The paper's star sportswriter has managed to embroil the title in yet another antisemitism row

A Gail's bakery. Photo: Mike Kemp/In Pictures via Getty Images

Guardian staff are split over an opinion piece on a London café by star sportswriter Jonathan Liew that has managed to embroil the title in another antisemitism row.

Liew’s story focused on a Cafe Metro, a small Palestinian restaurant in Archway, and a branch of Gail’s Bakery that has opened two doors down. “It feels quietly symbolic, an act of heavy-handed high-street aggression,” he wrote, pointing out that Gail’s parent company Bain Capital “invests heavily in military technology, including Israeli security companies.”

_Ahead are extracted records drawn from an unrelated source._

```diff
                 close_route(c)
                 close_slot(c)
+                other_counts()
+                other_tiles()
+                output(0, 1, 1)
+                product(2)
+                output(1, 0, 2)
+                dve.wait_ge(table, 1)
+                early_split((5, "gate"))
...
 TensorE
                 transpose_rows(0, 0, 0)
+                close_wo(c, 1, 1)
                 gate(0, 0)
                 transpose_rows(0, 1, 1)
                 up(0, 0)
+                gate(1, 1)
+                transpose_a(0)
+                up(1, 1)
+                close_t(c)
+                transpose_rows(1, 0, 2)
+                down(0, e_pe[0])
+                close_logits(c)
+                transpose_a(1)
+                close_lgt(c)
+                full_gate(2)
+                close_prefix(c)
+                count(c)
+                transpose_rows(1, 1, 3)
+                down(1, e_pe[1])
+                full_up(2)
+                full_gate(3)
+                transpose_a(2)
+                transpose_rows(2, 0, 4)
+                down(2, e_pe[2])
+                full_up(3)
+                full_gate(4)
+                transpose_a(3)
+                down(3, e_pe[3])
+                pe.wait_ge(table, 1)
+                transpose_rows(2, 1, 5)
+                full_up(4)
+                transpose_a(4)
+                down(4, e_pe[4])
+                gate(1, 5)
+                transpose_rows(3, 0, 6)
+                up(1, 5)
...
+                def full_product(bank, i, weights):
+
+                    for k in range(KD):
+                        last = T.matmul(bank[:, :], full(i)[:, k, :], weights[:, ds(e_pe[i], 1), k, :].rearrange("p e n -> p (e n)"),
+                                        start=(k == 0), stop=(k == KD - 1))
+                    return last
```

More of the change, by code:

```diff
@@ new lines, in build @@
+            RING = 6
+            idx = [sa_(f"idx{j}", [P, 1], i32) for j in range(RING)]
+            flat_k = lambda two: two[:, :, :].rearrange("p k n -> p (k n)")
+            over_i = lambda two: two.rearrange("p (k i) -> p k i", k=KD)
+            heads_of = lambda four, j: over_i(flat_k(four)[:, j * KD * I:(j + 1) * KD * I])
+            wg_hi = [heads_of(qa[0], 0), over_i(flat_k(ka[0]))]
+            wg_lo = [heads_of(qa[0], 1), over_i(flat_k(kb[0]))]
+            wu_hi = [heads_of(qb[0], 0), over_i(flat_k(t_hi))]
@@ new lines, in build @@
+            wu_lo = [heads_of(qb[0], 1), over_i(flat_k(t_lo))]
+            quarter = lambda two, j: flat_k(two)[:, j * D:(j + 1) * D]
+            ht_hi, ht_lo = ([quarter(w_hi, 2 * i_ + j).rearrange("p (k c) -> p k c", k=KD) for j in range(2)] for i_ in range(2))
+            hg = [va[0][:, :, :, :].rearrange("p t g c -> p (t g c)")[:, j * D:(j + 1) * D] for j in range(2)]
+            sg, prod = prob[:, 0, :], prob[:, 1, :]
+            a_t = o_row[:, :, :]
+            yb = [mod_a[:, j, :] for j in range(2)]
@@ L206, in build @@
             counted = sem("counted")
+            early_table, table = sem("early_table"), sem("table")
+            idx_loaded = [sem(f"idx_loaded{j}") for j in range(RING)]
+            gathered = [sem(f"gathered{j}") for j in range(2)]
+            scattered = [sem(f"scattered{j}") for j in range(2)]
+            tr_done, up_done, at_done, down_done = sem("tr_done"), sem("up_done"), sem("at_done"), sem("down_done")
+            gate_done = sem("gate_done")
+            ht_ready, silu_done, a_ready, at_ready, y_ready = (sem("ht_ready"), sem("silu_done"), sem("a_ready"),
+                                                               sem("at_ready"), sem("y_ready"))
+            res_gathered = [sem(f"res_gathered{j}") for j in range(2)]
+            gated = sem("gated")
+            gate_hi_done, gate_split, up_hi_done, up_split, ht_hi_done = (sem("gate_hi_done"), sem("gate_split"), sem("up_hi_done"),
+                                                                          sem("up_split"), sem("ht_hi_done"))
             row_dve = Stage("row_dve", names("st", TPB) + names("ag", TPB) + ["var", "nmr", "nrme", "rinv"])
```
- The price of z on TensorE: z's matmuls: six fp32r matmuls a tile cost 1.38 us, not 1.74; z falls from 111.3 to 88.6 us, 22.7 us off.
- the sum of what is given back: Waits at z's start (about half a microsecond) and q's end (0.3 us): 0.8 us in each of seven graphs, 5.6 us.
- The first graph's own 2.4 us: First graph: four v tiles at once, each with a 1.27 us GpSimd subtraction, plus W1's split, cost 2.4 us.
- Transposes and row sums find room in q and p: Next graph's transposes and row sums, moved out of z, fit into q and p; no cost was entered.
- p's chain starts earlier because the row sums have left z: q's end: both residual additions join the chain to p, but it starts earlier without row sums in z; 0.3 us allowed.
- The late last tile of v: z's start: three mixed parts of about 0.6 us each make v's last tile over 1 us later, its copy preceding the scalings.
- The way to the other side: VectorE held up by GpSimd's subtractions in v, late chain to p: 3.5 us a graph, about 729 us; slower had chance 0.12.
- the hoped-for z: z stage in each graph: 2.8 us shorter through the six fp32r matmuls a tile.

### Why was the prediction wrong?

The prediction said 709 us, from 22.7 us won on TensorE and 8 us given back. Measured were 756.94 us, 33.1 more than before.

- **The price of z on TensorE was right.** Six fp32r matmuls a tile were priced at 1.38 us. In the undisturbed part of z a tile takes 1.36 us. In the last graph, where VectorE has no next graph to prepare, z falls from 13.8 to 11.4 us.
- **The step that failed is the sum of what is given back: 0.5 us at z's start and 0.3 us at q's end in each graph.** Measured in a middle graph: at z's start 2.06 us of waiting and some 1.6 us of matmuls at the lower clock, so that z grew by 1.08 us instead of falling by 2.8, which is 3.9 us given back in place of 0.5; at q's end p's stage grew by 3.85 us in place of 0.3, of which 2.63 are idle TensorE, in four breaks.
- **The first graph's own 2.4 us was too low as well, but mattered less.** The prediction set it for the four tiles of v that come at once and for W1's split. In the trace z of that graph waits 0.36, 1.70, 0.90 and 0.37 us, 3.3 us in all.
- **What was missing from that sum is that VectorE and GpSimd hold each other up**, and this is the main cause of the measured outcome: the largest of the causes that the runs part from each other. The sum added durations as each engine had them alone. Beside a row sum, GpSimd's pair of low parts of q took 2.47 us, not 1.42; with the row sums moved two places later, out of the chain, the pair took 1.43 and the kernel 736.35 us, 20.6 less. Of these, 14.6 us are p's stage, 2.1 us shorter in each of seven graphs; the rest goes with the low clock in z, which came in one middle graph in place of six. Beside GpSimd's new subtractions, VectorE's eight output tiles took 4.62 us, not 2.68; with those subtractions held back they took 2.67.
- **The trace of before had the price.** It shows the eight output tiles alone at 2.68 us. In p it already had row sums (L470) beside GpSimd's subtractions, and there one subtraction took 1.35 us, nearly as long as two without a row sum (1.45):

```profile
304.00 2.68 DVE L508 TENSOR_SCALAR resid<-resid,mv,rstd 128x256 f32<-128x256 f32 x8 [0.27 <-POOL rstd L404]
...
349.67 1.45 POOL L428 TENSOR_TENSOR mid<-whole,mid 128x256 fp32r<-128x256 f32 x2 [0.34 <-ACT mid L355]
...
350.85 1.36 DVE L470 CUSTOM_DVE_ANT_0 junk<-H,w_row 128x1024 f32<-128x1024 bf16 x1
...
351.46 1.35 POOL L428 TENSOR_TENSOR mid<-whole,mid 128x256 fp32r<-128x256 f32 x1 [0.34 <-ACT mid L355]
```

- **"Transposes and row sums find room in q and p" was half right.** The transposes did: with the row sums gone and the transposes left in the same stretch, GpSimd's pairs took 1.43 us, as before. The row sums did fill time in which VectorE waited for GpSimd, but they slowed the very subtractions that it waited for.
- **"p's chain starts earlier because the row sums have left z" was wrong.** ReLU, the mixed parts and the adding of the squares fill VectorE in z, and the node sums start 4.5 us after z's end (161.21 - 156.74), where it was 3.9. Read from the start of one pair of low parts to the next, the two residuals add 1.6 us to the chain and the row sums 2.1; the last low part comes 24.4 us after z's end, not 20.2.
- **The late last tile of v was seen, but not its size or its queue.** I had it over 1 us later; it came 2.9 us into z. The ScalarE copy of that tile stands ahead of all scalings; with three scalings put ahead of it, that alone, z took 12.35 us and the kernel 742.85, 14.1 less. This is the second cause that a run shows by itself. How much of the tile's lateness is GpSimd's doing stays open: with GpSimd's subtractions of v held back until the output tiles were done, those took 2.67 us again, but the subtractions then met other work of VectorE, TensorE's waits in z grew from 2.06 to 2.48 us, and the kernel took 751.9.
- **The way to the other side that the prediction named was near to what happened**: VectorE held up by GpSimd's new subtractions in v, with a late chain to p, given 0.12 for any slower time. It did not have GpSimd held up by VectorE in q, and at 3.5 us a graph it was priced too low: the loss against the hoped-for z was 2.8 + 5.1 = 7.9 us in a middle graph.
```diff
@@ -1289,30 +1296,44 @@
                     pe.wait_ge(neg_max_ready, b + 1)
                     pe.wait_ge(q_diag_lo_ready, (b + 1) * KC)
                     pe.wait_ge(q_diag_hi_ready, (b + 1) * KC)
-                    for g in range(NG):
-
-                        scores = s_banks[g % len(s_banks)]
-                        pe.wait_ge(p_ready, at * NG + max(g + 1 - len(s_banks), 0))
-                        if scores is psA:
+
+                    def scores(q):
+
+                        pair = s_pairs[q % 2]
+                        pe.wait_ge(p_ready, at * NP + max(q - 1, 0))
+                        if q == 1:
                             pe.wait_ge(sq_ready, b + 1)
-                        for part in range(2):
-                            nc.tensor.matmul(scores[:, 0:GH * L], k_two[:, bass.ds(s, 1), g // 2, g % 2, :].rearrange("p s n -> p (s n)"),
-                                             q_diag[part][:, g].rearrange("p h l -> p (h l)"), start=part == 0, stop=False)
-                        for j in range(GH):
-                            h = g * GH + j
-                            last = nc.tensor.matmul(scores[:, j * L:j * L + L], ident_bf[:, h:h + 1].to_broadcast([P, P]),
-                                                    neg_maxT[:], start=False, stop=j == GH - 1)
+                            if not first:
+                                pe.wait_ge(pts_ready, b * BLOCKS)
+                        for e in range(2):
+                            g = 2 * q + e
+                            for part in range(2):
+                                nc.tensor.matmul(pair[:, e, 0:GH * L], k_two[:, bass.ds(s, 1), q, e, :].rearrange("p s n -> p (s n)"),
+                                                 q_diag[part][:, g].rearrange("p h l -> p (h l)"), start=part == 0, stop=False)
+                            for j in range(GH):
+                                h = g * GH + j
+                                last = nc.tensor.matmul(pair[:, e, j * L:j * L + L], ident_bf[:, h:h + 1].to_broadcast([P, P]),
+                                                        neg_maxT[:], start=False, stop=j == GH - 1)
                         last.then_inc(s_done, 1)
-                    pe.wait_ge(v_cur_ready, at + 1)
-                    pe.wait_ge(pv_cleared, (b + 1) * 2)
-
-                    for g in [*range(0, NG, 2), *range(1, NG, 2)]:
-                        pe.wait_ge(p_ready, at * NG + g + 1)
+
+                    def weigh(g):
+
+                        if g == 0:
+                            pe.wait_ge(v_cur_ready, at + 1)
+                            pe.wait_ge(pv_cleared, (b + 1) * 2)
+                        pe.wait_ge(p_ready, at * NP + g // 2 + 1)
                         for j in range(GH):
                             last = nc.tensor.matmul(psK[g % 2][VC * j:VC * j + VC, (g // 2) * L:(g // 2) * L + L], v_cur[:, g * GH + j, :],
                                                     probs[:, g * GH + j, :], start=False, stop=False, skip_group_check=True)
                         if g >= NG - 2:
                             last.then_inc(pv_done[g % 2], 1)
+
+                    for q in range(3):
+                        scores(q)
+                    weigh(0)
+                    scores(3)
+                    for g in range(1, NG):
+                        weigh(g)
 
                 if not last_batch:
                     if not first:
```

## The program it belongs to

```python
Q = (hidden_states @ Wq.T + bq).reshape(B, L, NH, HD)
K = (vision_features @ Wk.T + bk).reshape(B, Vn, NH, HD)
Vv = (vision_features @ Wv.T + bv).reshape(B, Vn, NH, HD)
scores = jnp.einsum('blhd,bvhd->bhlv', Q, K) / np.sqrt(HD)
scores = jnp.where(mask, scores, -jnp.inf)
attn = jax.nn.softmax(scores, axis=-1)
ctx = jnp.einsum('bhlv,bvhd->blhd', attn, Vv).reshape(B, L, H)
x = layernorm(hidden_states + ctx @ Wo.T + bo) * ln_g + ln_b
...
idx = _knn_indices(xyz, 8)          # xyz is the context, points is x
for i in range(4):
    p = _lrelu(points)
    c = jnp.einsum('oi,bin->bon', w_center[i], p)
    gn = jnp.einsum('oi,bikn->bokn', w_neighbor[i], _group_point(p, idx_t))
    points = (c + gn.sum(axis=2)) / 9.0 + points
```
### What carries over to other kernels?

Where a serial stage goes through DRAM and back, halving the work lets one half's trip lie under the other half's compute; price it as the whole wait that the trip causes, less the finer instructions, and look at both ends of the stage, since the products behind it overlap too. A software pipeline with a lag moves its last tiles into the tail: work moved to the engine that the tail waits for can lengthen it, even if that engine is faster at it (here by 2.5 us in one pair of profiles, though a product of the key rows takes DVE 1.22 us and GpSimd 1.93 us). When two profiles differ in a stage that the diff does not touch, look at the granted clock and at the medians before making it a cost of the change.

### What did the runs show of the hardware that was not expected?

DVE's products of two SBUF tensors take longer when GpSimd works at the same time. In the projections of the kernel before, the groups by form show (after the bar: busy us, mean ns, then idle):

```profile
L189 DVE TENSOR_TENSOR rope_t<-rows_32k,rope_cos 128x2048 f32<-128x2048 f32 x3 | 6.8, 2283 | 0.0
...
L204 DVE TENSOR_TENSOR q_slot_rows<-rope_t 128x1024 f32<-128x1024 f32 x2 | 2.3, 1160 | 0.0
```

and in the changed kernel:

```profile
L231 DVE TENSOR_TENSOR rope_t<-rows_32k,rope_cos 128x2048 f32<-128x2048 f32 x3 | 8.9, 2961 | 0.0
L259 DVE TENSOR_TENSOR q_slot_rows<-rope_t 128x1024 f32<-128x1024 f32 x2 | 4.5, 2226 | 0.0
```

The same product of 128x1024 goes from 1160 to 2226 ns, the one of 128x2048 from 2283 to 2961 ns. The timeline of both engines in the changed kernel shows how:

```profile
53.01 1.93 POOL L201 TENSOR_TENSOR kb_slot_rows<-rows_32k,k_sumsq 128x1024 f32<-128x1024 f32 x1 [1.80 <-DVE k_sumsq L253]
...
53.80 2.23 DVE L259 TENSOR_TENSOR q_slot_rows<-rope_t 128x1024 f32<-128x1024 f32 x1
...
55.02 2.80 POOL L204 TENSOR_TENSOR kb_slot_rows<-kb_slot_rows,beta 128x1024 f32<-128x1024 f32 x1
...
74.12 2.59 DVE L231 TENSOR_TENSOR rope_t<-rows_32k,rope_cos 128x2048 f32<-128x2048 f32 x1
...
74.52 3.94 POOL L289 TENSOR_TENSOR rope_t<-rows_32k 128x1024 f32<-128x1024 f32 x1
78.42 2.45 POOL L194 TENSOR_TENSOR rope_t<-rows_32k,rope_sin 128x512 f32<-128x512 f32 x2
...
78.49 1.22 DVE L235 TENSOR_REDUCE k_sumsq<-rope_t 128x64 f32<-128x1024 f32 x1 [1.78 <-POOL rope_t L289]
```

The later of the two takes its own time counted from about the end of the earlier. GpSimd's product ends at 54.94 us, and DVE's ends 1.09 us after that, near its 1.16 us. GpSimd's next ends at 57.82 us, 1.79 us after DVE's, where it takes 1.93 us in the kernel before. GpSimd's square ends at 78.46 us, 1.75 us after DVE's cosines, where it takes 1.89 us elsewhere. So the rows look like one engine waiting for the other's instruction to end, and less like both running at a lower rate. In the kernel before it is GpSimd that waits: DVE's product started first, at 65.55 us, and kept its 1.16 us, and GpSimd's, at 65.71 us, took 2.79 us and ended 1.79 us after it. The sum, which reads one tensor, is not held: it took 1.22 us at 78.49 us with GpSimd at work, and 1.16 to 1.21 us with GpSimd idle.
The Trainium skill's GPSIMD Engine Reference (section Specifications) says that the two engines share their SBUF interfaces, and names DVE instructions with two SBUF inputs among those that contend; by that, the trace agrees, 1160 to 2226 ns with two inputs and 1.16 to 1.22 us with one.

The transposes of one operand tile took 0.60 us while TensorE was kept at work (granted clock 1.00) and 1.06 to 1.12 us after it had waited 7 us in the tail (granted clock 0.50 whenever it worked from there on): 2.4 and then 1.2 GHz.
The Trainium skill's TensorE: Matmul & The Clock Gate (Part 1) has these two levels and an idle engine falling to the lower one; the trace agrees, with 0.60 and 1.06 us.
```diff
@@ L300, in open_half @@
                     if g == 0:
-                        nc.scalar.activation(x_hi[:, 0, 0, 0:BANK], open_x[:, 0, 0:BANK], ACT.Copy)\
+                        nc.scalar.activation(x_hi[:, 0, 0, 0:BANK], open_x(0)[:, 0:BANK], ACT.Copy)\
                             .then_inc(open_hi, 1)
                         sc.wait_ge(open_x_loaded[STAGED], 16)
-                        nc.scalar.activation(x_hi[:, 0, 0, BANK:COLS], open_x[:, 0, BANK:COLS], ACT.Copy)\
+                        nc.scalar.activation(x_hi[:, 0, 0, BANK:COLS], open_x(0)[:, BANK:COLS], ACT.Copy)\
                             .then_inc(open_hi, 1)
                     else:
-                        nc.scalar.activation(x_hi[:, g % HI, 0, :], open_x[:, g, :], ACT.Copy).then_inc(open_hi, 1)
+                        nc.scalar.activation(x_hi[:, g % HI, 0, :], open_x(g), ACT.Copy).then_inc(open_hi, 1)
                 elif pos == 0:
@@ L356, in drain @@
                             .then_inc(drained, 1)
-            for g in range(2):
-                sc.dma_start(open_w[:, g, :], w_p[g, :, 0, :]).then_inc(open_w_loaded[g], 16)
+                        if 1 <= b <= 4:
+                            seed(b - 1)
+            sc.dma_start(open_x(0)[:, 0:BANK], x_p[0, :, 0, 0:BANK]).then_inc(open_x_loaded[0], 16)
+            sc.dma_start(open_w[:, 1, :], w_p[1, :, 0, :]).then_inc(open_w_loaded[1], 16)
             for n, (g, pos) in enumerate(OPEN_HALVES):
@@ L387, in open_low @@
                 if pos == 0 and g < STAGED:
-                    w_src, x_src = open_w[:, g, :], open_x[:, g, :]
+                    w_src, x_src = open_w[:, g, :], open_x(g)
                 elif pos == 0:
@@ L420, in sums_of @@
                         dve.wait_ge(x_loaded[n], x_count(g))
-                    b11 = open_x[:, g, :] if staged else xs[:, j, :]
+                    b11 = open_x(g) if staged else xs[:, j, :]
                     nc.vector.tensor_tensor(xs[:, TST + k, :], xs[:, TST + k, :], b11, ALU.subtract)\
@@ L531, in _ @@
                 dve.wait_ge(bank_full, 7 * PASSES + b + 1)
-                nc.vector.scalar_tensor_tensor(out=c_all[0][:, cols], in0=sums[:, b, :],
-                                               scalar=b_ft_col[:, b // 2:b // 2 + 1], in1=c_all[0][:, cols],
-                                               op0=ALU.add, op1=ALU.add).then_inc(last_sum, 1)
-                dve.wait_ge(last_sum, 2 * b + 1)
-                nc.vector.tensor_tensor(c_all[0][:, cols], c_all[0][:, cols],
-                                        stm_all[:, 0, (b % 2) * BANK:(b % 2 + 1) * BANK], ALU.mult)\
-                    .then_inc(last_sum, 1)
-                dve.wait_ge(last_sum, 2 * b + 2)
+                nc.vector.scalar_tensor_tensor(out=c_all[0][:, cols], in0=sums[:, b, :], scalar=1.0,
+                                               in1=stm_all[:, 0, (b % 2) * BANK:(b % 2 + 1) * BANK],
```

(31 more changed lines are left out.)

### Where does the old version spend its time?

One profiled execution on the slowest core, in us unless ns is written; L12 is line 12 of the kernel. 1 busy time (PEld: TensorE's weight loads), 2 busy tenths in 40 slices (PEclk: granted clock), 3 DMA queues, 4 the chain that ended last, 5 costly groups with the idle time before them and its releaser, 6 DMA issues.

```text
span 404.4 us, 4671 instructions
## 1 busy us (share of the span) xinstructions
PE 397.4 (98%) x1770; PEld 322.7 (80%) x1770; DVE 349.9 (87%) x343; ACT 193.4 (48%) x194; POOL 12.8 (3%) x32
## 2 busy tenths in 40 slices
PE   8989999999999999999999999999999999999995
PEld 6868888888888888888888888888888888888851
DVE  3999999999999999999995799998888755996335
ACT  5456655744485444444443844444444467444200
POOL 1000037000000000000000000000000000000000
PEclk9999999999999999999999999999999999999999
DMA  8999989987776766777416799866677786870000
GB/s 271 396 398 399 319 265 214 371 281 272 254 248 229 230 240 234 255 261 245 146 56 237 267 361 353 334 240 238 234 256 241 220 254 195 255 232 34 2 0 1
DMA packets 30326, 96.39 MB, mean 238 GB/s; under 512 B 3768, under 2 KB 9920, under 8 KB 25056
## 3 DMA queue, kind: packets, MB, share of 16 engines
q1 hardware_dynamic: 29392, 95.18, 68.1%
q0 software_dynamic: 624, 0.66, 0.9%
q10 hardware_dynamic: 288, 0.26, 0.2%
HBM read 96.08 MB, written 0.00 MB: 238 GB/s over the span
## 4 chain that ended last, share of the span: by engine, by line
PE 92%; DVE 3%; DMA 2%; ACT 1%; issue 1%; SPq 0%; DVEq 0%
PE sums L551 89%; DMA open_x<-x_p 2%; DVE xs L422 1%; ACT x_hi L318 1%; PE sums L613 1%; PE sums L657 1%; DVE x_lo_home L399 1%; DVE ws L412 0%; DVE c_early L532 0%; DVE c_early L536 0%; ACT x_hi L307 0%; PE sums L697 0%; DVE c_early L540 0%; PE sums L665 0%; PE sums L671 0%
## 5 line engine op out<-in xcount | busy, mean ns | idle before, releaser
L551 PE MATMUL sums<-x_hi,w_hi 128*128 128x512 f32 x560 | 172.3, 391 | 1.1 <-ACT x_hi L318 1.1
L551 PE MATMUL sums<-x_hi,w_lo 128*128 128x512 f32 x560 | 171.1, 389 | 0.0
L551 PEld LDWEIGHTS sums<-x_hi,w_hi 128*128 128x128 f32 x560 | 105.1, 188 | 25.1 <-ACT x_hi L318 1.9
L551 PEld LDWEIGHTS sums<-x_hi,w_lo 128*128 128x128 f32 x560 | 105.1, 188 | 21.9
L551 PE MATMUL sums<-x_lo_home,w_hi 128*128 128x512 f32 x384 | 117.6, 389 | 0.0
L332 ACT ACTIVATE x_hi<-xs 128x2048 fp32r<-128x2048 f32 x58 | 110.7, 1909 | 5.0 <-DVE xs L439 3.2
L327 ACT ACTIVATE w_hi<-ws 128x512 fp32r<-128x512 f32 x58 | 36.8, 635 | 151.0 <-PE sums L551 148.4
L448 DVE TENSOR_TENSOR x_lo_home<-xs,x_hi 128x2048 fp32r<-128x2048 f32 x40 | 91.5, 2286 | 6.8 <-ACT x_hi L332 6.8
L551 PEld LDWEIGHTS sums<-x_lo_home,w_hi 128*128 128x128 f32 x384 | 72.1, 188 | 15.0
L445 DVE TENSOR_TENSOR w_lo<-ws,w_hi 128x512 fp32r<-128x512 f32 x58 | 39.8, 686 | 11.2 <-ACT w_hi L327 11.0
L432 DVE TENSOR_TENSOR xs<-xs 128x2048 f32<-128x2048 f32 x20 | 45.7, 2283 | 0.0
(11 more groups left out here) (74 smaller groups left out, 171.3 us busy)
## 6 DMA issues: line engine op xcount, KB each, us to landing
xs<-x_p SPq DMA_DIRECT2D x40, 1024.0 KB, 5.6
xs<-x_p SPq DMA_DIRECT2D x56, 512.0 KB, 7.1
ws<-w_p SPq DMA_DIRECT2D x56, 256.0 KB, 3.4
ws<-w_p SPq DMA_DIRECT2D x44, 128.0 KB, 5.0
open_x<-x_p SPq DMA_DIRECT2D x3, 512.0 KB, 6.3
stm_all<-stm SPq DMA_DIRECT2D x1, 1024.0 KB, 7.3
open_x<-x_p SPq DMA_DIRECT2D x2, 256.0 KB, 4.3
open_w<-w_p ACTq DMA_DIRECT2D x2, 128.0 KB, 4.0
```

Liew described repeated acts of vandalism at the new Gail’s – including smashed windows and graffiti messages about “corporate Zionism” – as merely “small acts of petty symbolism”, a phrase that has now been edited out of his article. The  reference to “high-street aggression” has also been moved, which the Guardian says is “to clarify it meant to refer to the described fears about the chain’s impact on small traders” – an explanation that some staff do not find credible.

Insiders said editor Kath Viner was deciding how to deal further with internal complaints and office disquiet about the piece. One staffer told Jewish News they were “absolutely sickened”, Liew’s sports desk colleague Jacob Steinberg responded by posting on social media photos of challah bread he had bought from Gail’s, and Guardian staff arrived at work on Wednesday to find a sizeable protest outside their office in London’s King’s Cross, some of the crowd attempting to persuade security to pass on bread and pastries bought at Gail’s Bakery to Viner.

Even staff supportive of Liew”s piece are unhappy – some that it was edited at all, others that the row has overshadowed publication of a Guardian series on questionable Cameo videos made by Reform leader Nigel Farage.

But why is Liew, signed at great expense from the Independent sport team in 2019 after years of success writing about sport for the Telegraph, writing about café proxy wars in the first place? The answer, says a Guardian insider, is that the award-winning journalist received a big offer from a rival newspaper group last year and was tempted to stay by a package that included extra money for non-sport columns.